┌─ Data extracts
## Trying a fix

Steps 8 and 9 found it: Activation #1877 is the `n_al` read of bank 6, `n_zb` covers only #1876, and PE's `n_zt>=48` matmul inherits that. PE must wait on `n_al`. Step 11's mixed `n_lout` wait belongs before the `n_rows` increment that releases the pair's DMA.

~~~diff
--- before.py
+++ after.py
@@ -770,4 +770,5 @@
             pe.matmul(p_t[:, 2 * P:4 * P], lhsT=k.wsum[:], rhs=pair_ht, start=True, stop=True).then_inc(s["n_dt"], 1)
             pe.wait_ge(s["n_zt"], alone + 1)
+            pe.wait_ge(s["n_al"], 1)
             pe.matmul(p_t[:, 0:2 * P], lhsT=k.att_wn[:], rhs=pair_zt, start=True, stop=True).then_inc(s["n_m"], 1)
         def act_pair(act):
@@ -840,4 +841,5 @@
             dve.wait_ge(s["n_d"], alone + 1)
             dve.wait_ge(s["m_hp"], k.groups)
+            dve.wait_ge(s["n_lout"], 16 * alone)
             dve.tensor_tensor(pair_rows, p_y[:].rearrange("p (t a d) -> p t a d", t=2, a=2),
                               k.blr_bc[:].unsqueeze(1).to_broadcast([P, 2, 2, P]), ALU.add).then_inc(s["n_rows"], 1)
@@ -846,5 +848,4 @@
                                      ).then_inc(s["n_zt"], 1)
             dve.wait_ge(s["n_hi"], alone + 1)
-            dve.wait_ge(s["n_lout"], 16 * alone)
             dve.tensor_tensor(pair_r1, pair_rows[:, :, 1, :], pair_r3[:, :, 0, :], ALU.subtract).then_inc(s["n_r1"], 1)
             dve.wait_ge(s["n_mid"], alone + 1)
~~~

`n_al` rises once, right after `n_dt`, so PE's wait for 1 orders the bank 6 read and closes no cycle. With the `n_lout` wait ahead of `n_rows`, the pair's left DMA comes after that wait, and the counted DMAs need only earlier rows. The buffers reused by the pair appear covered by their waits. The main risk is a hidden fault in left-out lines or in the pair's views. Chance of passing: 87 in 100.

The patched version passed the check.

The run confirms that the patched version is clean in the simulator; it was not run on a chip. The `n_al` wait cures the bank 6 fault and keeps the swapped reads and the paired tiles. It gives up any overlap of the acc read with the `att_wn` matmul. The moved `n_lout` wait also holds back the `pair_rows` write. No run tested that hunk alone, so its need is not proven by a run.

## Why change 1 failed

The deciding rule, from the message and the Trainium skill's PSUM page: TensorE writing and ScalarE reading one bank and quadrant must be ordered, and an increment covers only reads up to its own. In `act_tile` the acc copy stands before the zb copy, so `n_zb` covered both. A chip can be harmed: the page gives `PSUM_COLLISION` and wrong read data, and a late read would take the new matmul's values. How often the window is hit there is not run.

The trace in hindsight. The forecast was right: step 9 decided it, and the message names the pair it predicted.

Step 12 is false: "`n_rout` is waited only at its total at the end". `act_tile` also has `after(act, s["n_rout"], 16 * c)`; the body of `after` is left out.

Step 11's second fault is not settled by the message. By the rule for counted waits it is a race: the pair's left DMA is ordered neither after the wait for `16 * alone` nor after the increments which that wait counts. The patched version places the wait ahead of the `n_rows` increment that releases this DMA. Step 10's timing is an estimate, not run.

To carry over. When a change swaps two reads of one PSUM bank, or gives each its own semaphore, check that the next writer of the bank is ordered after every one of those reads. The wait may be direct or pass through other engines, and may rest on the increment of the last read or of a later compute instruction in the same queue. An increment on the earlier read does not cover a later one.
└─
→ **What needs to be done**
Would you transcribe every entry exactly?

→ **Output for this exercise**
## Trying a fix

Steps 8 and 9 found it: Activation #1877 is the `n_al` read of bank 6, `n_zb` covers only #1876, and PE's `n_zt>=48` matmul inherits that. PE must wait on `n_al`. Step 11's mixed `n_lout` wait belongs before the `n_rows` increment that releases the pair's DMA.

~~~diff
--- before.py
+++ after.py
@@ -770,4 +770,5 @@
             pe.matmul(p_t[:, 2 * P:4 * P], lhsT=k.wsum[:], rhs=pair_ht, start=True, stop=True).then_inc(s["n_dt"], 1)
             pe.wait_ge(s["n_zt"], alone + 1)
+            pe.wait_ge(s["n_al"], 1)
             pe.matmul(p_t[:, 0:2 * P], lhsT=k.att_wn[:], rhs=pair_zt, start=True, stop=True).then_inc(s["n_m"], 1)
         def act_pair(act):
@@ -840,4 +841,5 @@
             dve.wait_ge(s["n_d"], alone + 1)
             dve.wait_ge(s["m_hp"], k.groups)
+            dve.wait_ge(s["n_lout"], 16 * alone)
             dve.tensor_tensor(pair_rows, p_y[:].rearrange("p (t a d) -> p t a d", t=2, a=2),
                               k.blr_bc[:].unsqueeze(1).to_broadcast([P, 2, 2, P]), ALU.add).then_inc(s["n_rows"], 1)
@@ -846,5 +848,4 @@
                                      ).then_inc(s["n_zt"], 1)
             dve.wait_ge(s["n_hi"], alone + 1)
-            dve.wait_ge(s["n_lout"], 16 * alone)
             dve.tensor_tensor(pair_r1, pair_rows[:, :, 1, :], pair_r3[:, :, 0, :], ALU.subtract).then_inc(s["n_r1"], 1)
             dve.wait_ge(s["n_mid"], alone + 1)
~~~

`n_al` rises once, right after `n_dt`, so PE's wait for 1 orders the bank 6 read and closes no cycle. With the `n_lout` wait ahead of `n_rows`, the pair's left DMA comes after that wait, and the counted DMAs need only earlier rows. The buffers reused by the pair appear covered by their waits. The main risk is a hidden fault in left-out lines or in the pair's views. Chance of passing: 87 in 100.

The patched version passed the check.

The run confirms that the patched version is clean in the simulator; it was not run on a chip. The `n_al` wait cures the bank 6 fault and keeps the swapped reads and the paired tiles. It gives up any overlap of the acc read with the `att_wn` matmul. The moved `n_lout` wait also holds back the `pair_rows` write. No run tested that hunk alone, so its need is not proven by a run.

## Why change 1 failed

The deciding rule, from the message and the Trainium skill's PSUM page: TensorE writing and ScalarE reading one bank and quadrant must be ordered, and an increment covers only reads up to its own. In `act_tile` the acc copy stands before the zb copy, so `n_zb` covered both. A chip can be harmed: the page gives `PSUM_COLLISION` and wrong read data, and a late read would take the new matmul's values. How often the window is hit there is not run.

The trace in hindsight. The forecast was right: step 9 decided it, and the message names the pair it predicted.

Step 12 is false: "`n_rout` is waited only at its total at the end". `act_tile` also has `after(act, s["n_rout"], 16 * c)`; the body of `after` is left out.

Step 11's second fault is not settled by the message. By the rule for counted waits it is a race: the pair's left DMA is ordered neither after the wait for `16 * alone` nor after the increments which that wait counts. The patched version places the wait ahead of the `n_rows` increment that releases this DMA. Step 10's timing is an estimate, not run.

To carry over. When a change swaps two reads of one PSUM bank, or gives each its own semaphore, check that the next writer of the bank is ordered after every one of those reads. The wait may be direct or pass through other engines, and may rest on the increment of the last read or of a later compute instruction in the same queue. An increment on the earlier read does not cover a later one.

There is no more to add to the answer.